→ What to do: Copy out, unchanged, every line from the start of the records to the line that contains "to 0.9951 |", and stop there.
═══ Recorded information ═══
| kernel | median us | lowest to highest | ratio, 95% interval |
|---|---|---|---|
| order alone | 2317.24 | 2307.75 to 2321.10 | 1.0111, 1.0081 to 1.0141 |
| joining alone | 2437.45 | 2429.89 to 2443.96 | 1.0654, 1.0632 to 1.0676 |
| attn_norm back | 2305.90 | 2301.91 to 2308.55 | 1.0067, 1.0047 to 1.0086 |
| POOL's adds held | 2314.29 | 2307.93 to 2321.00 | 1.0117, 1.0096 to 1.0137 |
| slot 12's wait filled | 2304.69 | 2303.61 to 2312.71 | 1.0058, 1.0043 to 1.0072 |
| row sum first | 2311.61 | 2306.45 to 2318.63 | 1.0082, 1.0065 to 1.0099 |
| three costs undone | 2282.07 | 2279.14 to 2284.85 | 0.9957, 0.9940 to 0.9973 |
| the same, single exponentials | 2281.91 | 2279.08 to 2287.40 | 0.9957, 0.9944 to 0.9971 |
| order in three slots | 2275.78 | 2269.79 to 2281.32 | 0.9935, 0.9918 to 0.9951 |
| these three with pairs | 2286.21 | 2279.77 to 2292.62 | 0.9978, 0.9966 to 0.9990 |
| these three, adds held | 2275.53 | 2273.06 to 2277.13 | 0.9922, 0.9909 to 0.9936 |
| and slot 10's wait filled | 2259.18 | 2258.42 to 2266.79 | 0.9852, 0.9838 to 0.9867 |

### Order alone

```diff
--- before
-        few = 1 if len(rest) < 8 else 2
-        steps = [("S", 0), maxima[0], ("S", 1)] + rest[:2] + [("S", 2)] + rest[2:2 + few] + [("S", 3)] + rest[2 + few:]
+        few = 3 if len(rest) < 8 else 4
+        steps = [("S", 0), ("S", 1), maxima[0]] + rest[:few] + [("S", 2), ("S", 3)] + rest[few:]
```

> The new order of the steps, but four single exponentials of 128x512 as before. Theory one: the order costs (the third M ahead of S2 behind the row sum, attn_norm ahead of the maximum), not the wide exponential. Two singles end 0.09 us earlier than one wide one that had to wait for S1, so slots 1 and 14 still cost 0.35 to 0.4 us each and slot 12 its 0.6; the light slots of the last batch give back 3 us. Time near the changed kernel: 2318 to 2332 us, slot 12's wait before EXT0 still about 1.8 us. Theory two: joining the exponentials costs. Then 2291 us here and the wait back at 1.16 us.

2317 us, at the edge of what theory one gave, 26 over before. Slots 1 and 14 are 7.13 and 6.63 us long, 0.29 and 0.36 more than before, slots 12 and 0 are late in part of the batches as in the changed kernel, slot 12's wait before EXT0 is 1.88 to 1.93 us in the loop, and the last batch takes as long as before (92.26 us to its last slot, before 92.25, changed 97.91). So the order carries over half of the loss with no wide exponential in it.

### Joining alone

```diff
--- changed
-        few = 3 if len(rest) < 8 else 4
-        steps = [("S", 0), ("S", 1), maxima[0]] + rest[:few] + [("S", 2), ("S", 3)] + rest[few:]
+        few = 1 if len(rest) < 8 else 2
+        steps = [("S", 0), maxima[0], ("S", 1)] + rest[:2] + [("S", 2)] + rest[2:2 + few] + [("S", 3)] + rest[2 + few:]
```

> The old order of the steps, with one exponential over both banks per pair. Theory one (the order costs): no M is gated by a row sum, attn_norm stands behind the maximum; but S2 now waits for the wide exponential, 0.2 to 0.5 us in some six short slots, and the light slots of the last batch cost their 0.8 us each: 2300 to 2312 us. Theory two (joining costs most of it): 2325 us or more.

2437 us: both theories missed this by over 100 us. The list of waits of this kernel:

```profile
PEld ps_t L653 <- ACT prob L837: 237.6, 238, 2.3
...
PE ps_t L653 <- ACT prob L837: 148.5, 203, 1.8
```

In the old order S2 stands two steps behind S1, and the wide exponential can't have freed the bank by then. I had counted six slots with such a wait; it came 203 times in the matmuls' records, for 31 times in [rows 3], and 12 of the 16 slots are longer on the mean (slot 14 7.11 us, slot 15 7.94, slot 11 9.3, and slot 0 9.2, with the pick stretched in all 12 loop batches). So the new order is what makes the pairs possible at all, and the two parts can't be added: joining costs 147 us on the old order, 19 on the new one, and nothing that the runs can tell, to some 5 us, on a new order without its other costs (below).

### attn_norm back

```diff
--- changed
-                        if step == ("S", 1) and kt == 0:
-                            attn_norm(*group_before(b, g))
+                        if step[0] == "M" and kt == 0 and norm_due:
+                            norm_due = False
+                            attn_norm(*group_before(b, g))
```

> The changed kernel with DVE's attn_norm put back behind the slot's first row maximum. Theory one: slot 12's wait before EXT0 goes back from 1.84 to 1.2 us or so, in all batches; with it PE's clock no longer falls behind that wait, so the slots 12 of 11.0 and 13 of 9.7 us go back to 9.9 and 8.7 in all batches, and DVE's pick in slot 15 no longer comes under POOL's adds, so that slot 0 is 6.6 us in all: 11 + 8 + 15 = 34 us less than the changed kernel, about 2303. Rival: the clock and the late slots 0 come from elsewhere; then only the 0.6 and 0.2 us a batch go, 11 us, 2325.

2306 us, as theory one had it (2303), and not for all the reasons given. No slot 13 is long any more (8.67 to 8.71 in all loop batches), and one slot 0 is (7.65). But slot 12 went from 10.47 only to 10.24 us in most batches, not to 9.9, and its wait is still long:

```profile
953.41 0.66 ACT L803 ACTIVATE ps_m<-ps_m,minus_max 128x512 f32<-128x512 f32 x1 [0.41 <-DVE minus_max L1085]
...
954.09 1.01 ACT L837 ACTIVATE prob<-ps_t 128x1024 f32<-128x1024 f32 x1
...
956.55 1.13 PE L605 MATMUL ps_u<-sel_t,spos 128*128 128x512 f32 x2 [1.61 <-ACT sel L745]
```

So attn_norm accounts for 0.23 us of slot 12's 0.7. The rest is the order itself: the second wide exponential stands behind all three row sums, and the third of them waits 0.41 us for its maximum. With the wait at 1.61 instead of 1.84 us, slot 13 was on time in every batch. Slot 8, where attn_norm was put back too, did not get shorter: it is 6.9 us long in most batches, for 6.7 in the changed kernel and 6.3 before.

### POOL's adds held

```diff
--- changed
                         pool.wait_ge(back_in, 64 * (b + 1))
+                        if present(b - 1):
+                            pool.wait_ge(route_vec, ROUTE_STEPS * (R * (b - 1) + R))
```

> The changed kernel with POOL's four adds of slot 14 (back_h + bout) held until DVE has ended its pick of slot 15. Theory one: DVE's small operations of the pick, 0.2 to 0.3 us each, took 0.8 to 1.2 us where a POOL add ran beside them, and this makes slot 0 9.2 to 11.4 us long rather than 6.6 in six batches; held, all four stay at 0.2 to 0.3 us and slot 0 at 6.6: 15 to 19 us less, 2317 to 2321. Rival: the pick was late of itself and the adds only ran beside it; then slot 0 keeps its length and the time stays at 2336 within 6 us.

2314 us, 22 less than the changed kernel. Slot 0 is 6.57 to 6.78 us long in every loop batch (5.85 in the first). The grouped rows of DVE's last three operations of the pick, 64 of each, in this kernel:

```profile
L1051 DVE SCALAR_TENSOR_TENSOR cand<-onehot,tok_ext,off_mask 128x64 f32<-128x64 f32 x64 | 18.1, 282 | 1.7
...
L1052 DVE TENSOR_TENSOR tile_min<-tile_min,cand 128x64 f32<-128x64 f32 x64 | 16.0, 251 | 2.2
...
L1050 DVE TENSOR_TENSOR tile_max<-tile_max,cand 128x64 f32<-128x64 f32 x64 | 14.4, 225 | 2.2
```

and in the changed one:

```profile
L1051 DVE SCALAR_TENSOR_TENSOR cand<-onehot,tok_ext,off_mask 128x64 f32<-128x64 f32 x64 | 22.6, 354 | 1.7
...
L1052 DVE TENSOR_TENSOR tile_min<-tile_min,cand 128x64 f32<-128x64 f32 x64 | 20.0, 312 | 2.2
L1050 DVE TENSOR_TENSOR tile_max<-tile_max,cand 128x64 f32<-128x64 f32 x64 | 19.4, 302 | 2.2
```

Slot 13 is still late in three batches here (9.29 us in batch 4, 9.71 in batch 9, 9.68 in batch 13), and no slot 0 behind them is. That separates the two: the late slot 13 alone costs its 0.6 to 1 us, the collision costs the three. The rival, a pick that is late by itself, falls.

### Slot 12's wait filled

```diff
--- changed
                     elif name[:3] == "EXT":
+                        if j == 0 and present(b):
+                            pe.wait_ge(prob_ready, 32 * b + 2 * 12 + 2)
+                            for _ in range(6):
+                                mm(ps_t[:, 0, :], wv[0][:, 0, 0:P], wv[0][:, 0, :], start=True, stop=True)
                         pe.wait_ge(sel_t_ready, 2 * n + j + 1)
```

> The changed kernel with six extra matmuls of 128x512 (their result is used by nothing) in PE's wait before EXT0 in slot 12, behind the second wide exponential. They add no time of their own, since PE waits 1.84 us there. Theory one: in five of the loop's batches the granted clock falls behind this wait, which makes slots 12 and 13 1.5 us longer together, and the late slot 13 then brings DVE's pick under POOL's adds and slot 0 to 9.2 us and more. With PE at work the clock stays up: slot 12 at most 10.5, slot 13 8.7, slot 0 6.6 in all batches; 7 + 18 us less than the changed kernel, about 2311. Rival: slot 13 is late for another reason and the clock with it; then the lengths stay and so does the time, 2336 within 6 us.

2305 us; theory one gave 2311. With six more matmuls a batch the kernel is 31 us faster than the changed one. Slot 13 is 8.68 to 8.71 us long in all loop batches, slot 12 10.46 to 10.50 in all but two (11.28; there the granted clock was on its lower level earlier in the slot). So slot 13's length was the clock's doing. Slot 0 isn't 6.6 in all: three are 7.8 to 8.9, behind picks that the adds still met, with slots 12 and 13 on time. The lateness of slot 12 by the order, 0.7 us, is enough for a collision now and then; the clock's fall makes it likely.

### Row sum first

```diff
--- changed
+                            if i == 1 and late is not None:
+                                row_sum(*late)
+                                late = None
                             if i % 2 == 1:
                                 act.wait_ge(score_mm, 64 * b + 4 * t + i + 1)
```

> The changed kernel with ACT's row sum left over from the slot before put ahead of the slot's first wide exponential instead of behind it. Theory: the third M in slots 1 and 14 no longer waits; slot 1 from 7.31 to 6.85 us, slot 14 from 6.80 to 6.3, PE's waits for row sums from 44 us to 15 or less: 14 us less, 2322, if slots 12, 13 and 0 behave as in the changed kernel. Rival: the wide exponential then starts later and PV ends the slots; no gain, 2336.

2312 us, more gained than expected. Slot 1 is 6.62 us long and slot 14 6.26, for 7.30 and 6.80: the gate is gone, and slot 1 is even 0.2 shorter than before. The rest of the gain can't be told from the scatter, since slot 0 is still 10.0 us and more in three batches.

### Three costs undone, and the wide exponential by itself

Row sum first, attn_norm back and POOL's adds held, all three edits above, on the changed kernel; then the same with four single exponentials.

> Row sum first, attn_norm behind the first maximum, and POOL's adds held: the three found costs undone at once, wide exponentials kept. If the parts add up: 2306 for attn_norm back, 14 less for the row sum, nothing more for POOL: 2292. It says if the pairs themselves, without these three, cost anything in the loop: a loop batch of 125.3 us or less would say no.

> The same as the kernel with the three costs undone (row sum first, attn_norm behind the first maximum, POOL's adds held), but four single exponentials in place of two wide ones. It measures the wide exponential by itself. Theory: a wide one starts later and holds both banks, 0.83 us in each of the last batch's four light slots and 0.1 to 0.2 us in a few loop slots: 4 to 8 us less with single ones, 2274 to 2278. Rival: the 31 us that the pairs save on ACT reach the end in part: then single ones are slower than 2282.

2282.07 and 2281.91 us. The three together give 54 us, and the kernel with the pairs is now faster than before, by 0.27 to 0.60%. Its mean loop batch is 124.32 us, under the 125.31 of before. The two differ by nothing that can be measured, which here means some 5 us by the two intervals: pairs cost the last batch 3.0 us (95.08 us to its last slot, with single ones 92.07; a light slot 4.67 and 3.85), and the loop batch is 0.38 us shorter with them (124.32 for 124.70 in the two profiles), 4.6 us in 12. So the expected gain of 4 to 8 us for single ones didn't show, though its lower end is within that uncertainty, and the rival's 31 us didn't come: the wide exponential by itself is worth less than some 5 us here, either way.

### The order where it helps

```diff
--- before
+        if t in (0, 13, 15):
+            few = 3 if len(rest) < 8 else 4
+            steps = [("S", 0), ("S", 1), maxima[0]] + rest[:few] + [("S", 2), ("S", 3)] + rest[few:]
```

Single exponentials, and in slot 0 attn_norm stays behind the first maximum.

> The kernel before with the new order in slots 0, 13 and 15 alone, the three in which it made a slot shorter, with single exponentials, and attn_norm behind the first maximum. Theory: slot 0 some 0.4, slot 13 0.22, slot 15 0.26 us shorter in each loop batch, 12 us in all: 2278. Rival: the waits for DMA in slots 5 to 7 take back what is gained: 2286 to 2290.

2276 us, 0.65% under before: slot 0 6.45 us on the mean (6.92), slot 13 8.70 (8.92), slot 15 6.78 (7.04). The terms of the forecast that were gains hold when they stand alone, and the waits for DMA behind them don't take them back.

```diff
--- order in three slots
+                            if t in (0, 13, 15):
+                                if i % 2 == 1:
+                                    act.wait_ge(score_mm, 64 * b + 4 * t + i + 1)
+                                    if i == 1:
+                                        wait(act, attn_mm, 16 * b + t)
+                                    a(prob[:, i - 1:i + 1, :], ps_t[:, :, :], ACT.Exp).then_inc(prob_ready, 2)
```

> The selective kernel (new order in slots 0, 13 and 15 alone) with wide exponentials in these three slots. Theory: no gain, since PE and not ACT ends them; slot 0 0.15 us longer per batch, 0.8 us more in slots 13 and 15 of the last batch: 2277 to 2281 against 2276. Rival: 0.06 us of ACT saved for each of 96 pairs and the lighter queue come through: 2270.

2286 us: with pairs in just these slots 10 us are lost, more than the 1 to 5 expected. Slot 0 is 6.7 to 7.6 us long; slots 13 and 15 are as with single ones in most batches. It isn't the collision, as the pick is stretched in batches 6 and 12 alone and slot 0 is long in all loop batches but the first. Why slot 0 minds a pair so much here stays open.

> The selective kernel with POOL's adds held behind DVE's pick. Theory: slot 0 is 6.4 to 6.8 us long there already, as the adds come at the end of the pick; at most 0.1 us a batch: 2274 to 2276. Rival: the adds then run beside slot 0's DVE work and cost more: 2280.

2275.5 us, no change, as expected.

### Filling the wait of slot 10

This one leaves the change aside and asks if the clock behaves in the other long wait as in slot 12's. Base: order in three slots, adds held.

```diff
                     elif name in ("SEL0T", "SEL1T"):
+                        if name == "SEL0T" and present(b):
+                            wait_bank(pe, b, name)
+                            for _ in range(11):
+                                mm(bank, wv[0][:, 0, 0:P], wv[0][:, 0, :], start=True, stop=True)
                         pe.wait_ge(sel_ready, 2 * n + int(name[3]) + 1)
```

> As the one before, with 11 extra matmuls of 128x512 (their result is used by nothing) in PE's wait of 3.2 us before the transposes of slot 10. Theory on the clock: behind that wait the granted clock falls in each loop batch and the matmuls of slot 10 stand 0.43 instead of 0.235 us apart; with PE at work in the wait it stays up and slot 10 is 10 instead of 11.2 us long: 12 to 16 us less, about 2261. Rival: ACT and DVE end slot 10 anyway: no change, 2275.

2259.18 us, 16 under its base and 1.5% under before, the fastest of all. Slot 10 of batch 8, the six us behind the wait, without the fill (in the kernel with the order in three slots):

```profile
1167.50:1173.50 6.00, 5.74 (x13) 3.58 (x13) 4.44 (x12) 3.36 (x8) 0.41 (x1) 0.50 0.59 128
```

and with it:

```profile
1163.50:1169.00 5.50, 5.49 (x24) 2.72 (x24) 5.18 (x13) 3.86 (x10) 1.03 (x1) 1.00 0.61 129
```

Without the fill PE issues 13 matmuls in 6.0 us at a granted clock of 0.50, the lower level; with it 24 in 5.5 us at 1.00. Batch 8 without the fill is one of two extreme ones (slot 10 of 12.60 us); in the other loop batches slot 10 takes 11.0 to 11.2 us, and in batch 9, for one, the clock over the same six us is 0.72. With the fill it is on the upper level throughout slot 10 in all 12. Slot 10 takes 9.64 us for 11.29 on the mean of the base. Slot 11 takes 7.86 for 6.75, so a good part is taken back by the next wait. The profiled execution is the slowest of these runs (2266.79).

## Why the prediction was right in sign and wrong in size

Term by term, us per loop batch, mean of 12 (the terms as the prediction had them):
═══
→ Your response:
| kernel | median us | lowest to highest | ratio, 95% interval |
|---|---|---|---|
| order alone | 2317.24 | 2307.75 to 2321.10 | 1.0111, 1.0081 to 1.0141 |
| joining alone | 2437.45 | 2429.89 to 2443.96 | 1.0654, 1.0632 to 1.0676 |
| attn_norm back | 2305.90 | 2301.91 to 2308.55 | 1.0067, 1.0047 to 1.0086 |
| POOL's adds held | 2314.29 | 2307.93 to 2321.00 | 1.0117, 1.0096 to 1.0137 |
| slot 12's wait filled | 2304.69 | 2303.61 to 2312.71 | 1.0058, 1.0043 to 1.0072 |
| row sum first | 2311.61 | 2306.45 to 2318.63 | 1.0082, 1.0065 to 1.0099 |
| three costs undone | 2282.07 | 2279.14 to 2284.85 | 0.9957, 0.9940 to 0.9973 |
| the same, single exponentials | 2281.91 | 2279.08 to 2287.40 | 0.9957, 0.9944 to 0.9971 |
| order in three slots | 2275.78 | 2269.79 to 2281.32 | 0.9935, 0.9918 to 0.9951 |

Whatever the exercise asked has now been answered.